Earlier this year, Northwest was correct in telling pilots to “Leave distractions about personal, corporate or other external issues outside of the flight deck.” But this overlooks a basic element of human behavior; it is not easy for people, even trained professionals, to turn off issues that are bothering them.
Pending mergers, suspected layoffs, or even management changes at the top cause employees to focus more on the unknown than what they know — their jobs. I have seen far too many organizations paralyzed for weeks, even months, when uncertainty hangs in the air. It is management’s job to get employees back to work. Here are some suggestions.
1. Raise the issue. Ignoring significant issues, like mergers or layoff rumors, is foolhardy. Employees think about these things, so you as a manager need to address them. Very often, rumors are rumors and can be punctured. That’s the easy part, but when rumors are reality and organizational changes are pending, unease sets in. Understand that as a manager you cannot make the issue go away, but you can be front and center explaining what you know. You also must assure people that you will be the first to announce changes as soon as you know them (and are permitted to disclose them).

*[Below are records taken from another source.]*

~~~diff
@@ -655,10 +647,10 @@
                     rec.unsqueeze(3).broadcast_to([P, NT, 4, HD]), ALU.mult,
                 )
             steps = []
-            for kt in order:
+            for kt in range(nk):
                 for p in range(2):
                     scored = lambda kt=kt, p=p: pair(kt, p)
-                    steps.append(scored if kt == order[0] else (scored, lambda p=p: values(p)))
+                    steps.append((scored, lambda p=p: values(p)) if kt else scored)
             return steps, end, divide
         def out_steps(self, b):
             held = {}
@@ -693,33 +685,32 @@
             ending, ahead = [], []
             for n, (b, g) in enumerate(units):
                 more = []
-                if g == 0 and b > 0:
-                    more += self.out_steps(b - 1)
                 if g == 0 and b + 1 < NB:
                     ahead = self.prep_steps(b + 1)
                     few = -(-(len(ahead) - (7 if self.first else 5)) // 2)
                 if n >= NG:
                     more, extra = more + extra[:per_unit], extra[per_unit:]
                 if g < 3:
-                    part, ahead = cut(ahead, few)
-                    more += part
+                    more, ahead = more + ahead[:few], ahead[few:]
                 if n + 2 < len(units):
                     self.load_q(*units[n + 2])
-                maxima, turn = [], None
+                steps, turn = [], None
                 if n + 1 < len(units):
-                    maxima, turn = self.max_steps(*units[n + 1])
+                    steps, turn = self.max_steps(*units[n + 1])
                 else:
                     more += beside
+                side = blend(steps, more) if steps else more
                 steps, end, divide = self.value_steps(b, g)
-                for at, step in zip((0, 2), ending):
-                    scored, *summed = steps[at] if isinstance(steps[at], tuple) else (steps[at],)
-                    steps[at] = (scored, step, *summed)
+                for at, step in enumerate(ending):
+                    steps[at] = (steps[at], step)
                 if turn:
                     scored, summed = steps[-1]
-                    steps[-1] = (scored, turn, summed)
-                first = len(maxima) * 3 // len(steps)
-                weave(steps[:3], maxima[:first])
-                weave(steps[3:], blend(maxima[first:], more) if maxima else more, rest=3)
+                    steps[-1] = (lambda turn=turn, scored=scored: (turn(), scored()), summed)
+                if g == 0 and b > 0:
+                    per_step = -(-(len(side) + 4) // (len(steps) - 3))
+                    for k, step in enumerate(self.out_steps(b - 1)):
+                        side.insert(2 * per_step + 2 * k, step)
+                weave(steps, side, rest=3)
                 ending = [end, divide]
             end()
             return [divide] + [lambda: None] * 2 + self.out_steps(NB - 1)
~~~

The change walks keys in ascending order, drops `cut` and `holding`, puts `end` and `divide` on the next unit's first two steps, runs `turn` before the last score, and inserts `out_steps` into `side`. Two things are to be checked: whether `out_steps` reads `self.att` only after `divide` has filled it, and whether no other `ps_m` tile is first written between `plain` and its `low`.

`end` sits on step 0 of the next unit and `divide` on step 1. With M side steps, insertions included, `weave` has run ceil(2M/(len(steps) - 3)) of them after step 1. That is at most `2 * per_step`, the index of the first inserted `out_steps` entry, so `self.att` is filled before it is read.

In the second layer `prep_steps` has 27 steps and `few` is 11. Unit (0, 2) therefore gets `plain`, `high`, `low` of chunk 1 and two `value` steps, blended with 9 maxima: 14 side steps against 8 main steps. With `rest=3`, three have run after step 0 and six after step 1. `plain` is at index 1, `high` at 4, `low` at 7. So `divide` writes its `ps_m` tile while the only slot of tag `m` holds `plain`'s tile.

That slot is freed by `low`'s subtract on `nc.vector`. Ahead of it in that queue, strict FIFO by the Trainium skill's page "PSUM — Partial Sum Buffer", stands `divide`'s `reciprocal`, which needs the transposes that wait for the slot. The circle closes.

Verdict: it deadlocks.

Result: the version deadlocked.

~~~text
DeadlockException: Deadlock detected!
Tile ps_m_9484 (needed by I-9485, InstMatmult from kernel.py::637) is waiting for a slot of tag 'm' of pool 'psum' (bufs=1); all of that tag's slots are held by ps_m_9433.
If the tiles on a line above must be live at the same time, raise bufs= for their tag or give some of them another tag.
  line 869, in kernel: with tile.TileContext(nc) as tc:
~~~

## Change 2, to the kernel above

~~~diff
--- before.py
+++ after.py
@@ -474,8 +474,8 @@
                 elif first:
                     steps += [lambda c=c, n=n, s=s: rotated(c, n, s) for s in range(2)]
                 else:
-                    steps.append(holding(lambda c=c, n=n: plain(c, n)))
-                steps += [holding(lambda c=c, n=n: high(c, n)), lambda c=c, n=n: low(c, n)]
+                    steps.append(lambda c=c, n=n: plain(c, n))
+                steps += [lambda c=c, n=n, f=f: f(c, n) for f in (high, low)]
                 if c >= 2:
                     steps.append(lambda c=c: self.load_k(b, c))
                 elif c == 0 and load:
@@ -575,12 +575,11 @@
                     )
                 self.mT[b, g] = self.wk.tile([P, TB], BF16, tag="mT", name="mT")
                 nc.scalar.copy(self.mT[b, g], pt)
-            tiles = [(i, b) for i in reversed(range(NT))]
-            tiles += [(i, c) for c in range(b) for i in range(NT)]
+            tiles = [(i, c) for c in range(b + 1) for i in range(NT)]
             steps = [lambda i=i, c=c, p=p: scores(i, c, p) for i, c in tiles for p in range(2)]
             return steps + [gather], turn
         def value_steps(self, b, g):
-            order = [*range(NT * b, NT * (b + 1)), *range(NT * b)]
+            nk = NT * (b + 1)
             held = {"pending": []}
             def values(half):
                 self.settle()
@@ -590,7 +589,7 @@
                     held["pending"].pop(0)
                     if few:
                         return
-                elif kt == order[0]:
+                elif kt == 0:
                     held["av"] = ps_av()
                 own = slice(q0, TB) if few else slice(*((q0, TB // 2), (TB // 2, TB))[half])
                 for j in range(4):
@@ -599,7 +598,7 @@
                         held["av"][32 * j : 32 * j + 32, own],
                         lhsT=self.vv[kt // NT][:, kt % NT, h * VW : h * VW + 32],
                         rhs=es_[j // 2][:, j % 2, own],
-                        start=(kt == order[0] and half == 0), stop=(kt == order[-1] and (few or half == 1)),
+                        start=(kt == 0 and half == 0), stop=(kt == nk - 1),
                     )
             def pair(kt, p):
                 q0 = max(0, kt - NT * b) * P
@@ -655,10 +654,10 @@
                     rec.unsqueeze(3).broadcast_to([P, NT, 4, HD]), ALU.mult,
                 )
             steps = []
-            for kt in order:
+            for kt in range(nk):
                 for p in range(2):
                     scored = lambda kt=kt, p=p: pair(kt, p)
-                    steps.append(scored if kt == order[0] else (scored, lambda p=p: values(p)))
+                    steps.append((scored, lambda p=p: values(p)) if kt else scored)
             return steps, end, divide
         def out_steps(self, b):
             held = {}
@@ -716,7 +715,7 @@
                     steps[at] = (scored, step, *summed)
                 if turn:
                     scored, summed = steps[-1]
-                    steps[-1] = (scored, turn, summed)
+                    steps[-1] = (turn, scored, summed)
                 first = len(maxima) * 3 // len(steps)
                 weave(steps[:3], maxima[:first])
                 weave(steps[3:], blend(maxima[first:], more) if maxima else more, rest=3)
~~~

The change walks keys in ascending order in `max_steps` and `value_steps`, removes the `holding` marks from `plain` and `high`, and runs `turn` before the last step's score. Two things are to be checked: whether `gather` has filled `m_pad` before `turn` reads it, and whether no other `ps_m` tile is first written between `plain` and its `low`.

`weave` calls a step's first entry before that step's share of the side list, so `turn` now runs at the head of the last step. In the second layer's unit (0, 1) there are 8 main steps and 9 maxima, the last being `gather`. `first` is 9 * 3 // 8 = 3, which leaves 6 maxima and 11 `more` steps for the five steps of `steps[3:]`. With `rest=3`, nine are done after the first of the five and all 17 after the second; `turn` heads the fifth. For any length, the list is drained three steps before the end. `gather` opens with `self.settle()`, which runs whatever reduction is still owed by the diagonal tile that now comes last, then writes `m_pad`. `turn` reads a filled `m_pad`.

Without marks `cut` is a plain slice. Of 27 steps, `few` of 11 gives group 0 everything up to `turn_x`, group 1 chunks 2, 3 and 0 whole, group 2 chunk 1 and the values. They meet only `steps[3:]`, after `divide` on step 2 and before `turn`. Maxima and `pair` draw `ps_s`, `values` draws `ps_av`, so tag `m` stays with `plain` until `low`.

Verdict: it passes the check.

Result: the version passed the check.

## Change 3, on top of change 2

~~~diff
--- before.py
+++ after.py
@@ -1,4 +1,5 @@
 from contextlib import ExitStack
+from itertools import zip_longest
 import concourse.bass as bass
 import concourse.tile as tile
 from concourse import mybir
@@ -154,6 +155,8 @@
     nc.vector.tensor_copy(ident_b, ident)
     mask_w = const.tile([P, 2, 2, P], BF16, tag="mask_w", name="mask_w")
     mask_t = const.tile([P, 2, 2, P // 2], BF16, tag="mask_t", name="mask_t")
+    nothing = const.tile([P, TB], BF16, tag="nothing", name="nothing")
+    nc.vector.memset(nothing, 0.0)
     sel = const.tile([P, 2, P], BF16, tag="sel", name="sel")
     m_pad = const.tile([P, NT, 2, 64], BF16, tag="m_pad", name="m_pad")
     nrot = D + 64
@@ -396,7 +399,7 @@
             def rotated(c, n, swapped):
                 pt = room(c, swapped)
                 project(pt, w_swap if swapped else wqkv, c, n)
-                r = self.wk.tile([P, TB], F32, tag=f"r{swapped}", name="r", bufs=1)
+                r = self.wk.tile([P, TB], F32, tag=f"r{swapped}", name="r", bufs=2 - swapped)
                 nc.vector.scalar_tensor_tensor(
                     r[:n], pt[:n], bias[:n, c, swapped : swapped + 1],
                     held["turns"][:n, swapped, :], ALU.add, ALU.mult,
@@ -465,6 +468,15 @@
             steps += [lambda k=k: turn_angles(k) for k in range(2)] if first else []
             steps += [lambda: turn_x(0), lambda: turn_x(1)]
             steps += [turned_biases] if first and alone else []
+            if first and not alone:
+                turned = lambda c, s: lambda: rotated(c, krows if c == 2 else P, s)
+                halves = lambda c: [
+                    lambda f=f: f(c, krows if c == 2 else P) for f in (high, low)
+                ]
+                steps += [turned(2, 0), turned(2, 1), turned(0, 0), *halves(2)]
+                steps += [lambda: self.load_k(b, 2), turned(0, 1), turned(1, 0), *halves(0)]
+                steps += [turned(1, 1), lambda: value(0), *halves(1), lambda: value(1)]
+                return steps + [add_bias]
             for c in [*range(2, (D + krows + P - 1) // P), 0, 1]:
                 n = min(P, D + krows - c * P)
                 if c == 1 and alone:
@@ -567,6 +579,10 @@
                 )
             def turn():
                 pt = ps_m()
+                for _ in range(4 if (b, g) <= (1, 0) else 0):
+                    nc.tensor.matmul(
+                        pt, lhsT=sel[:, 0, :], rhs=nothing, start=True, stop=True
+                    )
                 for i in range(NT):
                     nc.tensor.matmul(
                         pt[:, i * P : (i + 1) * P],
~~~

2. Allow people to digest the issue. Big changes, like a re-organization, affect people’s lives. The prospect of change, or changing work styles and assuming new responsibilities, can be daunting. You need to give employees time to process the pending change. When possible, give them input into how they will do their jobs. This is not always possible, but dialogue is always an option. Very importantly, do not sugarcoat the situation; change may be painful for some.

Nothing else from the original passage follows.